In other cases, apportioning fault is not as clear, such as when someone runs a stop sign but there were no witnesses to see it, and the two drivers are both pointing fingers. Often, if a driver is ticketed for an accident, that ticket can tip the liability scales.

Missouri's Comparative Fault Laws

Missouri follows a pure comparative fault rule when it comes to liability in a car accident case. This means that – if you file a lawsuit in court after being injured in a car accident in Missouri – after hearing your case, the jury will decide if you are at fault at all. If so, that percentage will affect your damage award (the amount of monetary compensation you receive).

To illustrate: If the jury decides the total damage award should be $20,000 and it finds the other driver to be 70% at fault, and you to be 30% at fault, your total damage award would be $14,000.00 (70% of $20,000) under Missouri's comparative fault rule.

Due to the fact that Missouri is a "pure" comparative fault state, the formula is consistent regardless of the amount of fault that you are found to have – you can always recover some level of damages from another at-fault driver.

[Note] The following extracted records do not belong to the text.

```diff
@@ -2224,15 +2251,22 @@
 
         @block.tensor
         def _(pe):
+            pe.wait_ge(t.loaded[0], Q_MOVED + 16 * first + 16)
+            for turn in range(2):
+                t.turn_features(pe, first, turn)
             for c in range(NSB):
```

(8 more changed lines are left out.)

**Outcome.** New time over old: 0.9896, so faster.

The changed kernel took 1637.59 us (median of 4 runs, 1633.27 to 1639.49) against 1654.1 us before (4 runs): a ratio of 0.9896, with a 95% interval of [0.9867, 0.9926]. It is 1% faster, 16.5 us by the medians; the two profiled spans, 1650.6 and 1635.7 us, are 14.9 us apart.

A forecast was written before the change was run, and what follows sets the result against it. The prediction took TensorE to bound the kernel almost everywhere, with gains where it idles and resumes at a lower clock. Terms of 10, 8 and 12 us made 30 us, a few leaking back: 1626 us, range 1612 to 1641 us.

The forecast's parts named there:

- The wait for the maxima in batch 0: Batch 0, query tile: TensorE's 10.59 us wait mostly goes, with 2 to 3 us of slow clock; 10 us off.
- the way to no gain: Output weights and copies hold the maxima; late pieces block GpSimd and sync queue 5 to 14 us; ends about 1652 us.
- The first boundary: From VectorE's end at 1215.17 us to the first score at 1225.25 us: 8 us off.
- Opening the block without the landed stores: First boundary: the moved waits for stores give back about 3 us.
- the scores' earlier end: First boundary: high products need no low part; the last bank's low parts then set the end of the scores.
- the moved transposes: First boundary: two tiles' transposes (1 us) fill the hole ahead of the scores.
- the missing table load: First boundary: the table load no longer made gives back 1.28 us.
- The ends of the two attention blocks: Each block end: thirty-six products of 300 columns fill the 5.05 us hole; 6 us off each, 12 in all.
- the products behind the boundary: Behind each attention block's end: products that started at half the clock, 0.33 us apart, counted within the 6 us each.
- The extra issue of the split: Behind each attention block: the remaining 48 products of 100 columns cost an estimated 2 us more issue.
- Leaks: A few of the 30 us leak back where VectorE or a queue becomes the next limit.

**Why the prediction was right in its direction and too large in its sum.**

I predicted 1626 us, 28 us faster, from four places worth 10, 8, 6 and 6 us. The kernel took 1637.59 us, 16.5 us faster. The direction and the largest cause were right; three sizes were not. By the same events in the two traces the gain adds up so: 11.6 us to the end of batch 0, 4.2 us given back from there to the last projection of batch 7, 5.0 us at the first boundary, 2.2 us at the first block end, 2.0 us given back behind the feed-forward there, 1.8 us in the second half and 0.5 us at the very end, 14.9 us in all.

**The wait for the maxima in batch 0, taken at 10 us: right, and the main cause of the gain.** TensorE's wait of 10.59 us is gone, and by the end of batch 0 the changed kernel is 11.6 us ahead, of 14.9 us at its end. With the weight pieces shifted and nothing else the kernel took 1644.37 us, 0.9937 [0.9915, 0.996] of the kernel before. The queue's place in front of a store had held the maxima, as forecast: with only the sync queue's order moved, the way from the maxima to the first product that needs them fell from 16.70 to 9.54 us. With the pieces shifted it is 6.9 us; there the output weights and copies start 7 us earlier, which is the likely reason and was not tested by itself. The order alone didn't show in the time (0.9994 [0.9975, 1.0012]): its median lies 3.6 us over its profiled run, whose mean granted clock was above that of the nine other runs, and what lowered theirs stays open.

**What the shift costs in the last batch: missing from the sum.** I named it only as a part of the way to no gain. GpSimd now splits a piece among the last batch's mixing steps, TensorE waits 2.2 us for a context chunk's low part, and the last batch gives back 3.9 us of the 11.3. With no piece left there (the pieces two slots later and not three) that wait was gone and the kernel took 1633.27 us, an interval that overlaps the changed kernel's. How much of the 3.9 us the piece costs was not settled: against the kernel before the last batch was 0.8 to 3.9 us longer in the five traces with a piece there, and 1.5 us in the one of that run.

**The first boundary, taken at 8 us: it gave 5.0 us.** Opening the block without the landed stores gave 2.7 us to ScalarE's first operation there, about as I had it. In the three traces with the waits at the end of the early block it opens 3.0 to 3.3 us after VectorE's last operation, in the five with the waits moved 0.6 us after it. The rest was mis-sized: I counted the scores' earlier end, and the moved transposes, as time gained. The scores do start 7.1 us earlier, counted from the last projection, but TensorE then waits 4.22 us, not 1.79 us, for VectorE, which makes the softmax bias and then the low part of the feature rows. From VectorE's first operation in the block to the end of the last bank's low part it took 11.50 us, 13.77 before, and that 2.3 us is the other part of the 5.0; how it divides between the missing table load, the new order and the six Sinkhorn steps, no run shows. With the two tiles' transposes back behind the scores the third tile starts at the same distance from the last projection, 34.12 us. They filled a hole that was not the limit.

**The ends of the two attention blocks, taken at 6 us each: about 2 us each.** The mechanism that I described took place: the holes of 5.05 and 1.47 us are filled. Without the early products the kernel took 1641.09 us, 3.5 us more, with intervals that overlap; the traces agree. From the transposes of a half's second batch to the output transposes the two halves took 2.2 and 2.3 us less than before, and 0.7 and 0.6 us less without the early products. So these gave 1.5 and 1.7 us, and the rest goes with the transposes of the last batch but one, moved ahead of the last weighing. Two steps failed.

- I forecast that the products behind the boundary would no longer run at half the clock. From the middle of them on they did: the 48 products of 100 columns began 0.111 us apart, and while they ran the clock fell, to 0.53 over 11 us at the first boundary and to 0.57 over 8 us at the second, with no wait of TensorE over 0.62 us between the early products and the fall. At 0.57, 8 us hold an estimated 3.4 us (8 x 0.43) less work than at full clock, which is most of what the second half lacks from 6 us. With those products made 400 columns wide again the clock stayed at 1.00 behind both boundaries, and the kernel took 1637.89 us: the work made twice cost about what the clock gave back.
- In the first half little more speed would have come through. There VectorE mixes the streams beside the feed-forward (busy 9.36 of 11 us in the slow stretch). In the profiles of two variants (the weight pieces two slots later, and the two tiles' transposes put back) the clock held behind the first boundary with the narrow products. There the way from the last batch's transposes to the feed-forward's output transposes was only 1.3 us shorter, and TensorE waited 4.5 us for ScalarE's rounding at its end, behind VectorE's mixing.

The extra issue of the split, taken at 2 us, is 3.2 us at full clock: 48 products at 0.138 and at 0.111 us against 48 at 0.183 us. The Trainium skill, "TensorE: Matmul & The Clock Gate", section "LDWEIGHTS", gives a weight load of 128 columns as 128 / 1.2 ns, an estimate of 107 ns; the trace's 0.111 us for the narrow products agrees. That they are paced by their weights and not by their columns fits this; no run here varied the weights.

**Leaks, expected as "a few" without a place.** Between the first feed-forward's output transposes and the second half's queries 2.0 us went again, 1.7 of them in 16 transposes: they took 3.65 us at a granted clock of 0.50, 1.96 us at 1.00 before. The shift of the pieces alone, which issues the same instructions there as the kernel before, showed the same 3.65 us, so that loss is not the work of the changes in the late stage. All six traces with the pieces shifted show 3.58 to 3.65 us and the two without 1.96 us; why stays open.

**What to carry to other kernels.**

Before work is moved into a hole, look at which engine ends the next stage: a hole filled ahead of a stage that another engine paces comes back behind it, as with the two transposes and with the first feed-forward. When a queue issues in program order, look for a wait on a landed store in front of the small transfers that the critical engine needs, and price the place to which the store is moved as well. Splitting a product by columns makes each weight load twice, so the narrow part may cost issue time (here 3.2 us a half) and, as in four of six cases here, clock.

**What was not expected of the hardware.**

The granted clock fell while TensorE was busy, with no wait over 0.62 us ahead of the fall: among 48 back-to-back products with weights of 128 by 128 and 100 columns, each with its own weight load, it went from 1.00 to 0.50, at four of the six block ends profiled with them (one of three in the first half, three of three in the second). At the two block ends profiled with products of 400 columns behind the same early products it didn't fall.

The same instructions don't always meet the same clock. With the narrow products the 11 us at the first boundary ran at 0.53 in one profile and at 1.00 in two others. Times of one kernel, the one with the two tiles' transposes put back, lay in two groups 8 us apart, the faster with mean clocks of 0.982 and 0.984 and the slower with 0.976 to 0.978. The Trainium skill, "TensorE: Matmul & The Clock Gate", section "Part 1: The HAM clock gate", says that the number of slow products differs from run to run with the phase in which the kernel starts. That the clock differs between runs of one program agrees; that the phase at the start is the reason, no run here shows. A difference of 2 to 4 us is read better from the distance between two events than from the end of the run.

Missouri Statute of Limitations for Car Accident Claims

A "statute of limitations" is a time limit that you have to file a lawsuit for damages. In Missouri, if you are injured in a car accident, you have five years from the date of the accident to file a claim for damages; however, the five-year statute of limitations only affects how long you have to file a case in court; it does not limit the time you have to file an insurance claim. You can look to your insurance policy to determine its relative deadlines.

Contact a Car Accident Attorney in Missouri

Whenever you are injured in a car accident, it is wise to file a claim as soon as possible, during a time when eyewitness reports, and valuable evidence is still fresh and readily accessible. To discuss your case with a Missouri personal injury attorney, call DeFeo & Kolker, LLC to schedule a free case evaluation. They can be reached at (314) 684-8285.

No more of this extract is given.